無理なんかしてる訳がないイルカがぽかんとすると、ふいと背中を向けられた。
走り去るナルトの後ろ姿を見つめながら、寂しさが胸に広がった。
そう言えば、最後にナルトを抱き締めたのはいつだっただろうか。
太陽の匂いがするナルトを思い切り抱き締めたい。無邪気に腰にまとわりつくナルトを思い出す。
寂しさが胸に詰まる思いに、イルカはナルトが走り去った道を眺めながら眉を下げた。

どんな事があっても自分はナルトの味方であり、側にいる理解者であり続けたいと願ったが。
それはもう必要ないのか。

数日後、定時にアカデミーを出たイルカは、オレンジ色に染まるナルトの背中を見つけた。
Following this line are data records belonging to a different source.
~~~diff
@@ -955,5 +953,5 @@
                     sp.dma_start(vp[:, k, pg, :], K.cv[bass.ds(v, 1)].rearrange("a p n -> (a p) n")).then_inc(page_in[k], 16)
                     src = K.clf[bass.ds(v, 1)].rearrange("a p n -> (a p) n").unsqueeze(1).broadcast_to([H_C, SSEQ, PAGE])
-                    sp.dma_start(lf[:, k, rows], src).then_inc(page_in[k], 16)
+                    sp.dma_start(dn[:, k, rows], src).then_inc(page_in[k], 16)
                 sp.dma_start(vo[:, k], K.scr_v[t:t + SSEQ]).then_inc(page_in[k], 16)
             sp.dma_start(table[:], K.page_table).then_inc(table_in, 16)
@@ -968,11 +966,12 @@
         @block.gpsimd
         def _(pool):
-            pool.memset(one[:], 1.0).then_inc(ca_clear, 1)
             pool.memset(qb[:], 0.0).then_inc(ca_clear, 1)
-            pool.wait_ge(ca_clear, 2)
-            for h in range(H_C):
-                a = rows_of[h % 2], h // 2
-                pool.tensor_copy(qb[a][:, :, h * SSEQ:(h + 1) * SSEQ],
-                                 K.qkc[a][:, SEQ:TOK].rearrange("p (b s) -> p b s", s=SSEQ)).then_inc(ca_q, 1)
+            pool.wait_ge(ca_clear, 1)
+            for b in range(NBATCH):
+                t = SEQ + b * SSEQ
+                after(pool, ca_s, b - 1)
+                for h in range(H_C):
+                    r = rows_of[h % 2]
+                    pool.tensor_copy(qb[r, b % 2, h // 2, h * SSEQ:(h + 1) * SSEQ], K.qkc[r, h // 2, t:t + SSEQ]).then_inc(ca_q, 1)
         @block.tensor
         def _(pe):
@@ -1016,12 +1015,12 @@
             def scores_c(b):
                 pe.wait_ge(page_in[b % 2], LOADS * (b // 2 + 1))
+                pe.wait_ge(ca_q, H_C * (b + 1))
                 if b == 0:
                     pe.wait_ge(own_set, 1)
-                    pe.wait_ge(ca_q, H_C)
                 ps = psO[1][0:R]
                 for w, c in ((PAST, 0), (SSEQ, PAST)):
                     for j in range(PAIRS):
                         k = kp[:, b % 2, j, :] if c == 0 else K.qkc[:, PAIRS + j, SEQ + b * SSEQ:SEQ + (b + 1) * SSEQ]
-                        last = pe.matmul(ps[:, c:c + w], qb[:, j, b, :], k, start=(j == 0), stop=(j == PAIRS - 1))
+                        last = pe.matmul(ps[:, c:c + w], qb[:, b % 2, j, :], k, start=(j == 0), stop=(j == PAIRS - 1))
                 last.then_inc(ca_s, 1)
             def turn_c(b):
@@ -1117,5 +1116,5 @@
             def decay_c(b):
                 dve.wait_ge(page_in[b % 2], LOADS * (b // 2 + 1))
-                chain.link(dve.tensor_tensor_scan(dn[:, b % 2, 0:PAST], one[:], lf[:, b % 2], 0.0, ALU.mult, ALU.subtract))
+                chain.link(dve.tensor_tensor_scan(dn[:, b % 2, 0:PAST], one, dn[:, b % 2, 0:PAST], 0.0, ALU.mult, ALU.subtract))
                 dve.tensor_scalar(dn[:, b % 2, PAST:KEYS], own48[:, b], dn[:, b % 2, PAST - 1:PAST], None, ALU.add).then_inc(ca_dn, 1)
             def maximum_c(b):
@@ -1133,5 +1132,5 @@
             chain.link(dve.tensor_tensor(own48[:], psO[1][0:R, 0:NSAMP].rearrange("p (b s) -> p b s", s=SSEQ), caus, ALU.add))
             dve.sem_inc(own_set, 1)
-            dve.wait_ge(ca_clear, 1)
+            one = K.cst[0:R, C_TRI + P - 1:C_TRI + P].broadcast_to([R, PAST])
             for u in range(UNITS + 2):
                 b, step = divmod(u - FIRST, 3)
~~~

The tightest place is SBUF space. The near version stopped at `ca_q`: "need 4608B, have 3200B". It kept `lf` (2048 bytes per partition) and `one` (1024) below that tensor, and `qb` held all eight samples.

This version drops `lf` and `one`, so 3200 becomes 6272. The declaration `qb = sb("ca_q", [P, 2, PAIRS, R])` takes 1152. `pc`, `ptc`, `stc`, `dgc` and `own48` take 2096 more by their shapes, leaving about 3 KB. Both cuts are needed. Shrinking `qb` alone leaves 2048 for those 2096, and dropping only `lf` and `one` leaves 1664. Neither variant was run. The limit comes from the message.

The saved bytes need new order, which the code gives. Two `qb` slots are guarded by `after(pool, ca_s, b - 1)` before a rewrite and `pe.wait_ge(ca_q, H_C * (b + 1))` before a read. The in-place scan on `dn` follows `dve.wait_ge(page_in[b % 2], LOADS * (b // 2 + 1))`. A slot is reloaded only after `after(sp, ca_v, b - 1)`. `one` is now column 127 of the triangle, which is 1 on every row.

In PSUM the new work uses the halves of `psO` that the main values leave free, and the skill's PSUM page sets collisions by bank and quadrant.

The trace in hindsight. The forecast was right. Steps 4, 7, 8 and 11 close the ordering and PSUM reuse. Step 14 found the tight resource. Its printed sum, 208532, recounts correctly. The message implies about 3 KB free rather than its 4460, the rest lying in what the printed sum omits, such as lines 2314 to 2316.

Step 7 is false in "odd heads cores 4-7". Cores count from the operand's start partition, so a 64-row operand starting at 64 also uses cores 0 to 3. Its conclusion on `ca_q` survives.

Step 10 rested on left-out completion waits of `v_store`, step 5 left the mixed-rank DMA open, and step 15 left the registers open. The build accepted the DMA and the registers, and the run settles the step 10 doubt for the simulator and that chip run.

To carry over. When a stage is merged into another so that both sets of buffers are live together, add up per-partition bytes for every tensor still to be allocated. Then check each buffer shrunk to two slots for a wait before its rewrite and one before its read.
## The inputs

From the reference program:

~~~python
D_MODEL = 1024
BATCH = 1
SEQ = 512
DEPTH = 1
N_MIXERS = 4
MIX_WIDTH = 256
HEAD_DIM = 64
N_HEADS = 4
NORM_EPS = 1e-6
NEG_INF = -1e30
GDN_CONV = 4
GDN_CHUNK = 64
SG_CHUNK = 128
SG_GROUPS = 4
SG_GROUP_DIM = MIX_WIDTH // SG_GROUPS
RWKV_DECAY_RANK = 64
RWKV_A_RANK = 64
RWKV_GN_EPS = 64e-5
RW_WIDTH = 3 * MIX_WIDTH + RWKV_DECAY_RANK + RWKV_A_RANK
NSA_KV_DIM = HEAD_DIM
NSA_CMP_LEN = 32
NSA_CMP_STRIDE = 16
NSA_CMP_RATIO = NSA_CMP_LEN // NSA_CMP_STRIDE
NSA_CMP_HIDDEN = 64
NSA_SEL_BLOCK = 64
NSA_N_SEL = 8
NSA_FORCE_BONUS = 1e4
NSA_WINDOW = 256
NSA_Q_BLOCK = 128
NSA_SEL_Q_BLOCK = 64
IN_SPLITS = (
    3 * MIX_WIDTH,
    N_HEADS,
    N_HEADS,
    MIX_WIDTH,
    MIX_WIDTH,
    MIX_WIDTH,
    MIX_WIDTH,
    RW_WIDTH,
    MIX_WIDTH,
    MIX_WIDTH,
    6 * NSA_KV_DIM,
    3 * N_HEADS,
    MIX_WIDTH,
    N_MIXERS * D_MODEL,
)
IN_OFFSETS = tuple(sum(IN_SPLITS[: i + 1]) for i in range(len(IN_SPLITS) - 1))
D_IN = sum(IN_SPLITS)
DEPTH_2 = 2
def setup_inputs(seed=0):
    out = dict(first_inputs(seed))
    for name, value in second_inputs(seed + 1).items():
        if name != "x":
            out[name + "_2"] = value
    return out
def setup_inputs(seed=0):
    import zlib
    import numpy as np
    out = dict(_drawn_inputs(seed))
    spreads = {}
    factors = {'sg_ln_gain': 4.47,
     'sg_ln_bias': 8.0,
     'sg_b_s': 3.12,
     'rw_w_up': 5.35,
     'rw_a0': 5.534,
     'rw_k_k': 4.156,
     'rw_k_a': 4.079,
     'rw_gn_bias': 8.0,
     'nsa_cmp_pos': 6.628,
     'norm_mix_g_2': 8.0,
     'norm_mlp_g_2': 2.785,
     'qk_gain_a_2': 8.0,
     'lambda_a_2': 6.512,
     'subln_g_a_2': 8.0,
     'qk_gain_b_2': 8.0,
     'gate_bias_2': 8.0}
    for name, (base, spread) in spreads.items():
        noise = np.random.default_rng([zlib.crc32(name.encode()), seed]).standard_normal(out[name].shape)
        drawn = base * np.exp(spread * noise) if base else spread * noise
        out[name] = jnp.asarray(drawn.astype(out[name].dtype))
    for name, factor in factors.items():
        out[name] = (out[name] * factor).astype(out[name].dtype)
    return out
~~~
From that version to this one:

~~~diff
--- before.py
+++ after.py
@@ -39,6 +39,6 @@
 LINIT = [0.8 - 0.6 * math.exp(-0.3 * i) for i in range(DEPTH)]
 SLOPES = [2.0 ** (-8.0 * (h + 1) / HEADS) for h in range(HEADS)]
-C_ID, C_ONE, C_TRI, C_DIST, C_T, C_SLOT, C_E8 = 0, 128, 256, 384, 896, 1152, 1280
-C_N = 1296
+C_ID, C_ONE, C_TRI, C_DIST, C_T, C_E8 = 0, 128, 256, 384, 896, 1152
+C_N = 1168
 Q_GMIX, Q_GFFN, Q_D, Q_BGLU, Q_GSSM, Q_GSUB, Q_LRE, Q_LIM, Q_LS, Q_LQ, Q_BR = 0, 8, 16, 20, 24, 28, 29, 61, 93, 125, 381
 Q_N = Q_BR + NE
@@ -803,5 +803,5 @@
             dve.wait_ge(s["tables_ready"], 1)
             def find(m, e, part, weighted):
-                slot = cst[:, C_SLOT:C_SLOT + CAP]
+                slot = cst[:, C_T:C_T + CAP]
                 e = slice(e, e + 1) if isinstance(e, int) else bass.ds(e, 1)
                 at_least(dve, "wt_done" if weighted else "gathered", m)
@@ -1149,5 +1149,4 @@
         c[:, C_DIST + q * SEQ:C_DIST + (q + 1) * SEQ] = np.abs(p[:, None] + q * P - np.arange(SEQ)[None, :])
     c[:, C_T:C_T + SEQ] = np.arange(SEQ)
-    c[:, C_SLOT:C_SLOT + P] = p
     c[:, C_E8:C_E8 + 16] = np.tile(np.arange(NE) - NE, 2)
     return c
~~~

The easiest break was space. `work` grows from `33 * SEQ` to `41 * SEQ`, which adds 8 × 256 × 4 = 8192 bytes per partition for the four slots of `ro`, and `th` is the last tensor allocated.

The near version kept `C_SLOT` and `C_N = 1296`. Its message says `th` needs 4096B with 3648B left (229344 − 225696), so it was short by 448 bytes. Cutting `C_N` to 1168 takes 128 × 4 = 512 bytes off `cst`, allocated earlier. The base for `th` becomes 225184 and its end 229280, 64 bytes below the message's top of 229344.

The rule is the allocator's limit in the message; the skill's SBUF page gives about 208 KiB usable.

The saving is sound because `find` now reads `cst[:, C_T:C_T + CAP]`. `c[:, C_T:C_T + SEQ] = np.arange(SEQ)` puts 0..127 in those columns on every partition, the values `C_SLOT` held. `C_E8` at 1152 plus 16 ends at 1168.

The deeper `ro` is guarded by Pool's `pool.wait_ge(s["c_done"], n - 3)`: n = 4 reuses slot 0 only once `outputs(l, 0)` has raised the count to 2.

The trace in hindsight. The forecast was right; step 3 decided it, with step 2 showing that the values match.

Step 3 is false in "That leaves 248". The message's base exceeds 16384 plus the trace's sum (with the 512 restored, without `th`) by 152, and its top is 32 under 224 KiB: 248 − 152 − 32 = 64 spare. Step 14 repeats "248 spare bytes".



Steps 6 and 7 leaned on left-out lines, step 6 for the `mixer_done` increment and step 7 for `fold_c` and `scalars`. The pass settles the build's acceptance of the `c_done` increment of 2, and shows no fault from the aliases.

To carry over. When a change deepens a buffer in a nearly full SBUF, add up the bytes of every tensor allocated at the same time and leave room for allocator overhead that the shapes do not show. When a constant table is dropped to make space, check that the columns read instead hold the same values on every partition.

任務帰りなのか、少し土埃で服が汚れている。イルカはその小さな背中をじっと見つめゆっくり息を吐き出すと、大きく一歩を踏み出した。
「ナルト」
声に反応してナルトが振り返る。
昔と何も変わらないくるりとした青い目が自分を見つめていた。
「どうだ、ナルト。この前はあれだったけど、今日は一緒にラーメン食いに行かないか」
屈んでナルトの目を見つめる。返事を待つイルカに、ナルトは迷いを見せるかのように視線を揺らした。
「カカシ先生は今日一緒じゃねーの?」
ナルトから出た言葉にイルカは瞬きをした。
「……カカシ先生か?いや、一緒じゃないけど」
ふうん、と口を尖らせたナルトに相槌を打たれても何故だかよく分からない。不思議そうな顔をするイルカに、ナルトはまた口を開いた。
「約束してねーって事?」
「しつこいな、ナルト。俺は今日はカカシ先生とは約束なんて、してないって言ってるだろ」
言いながら気がつく。
ナルトの言っている意味が。
カカシとの関係に、ナルトは気がついている。
かあ、と動揺と共に身体の芯が熱くなるのに、同時にナルトの視線の奥にある感情に気がつく。
いや、違う。
イルカは反射的に心の中で否定した。
そんな事があるはずかない。
ナルトが自分に向ける対象はそのままの元恩師か年の離れた兄弟か、はたまた父親に似た存在であるはずで。
なのに。
ナルトに向けられた感情を裏付けるように、カカシの言葉が浮かび上がった。
イルカ先生は分かってない。
どくどくと心音が早まる。
それでもまだ否定したいイルカに、ナルトは口を開いた。
「でもさ、イルカ先生にはカカシ先生がいるだろ」
どうしても否定したいのに。
そんな言葉を吐かれ。動揺しながらも冷静に感じ取っている自分がいた。
そう。ナルトは、カカシと同じ感情を俺に持っている。分かってしまった途端、ちりちりと胸が痛んだ。
それでも俺はーー。
その辛さを隠すように。イルカはすう、と息を吸い込んだ。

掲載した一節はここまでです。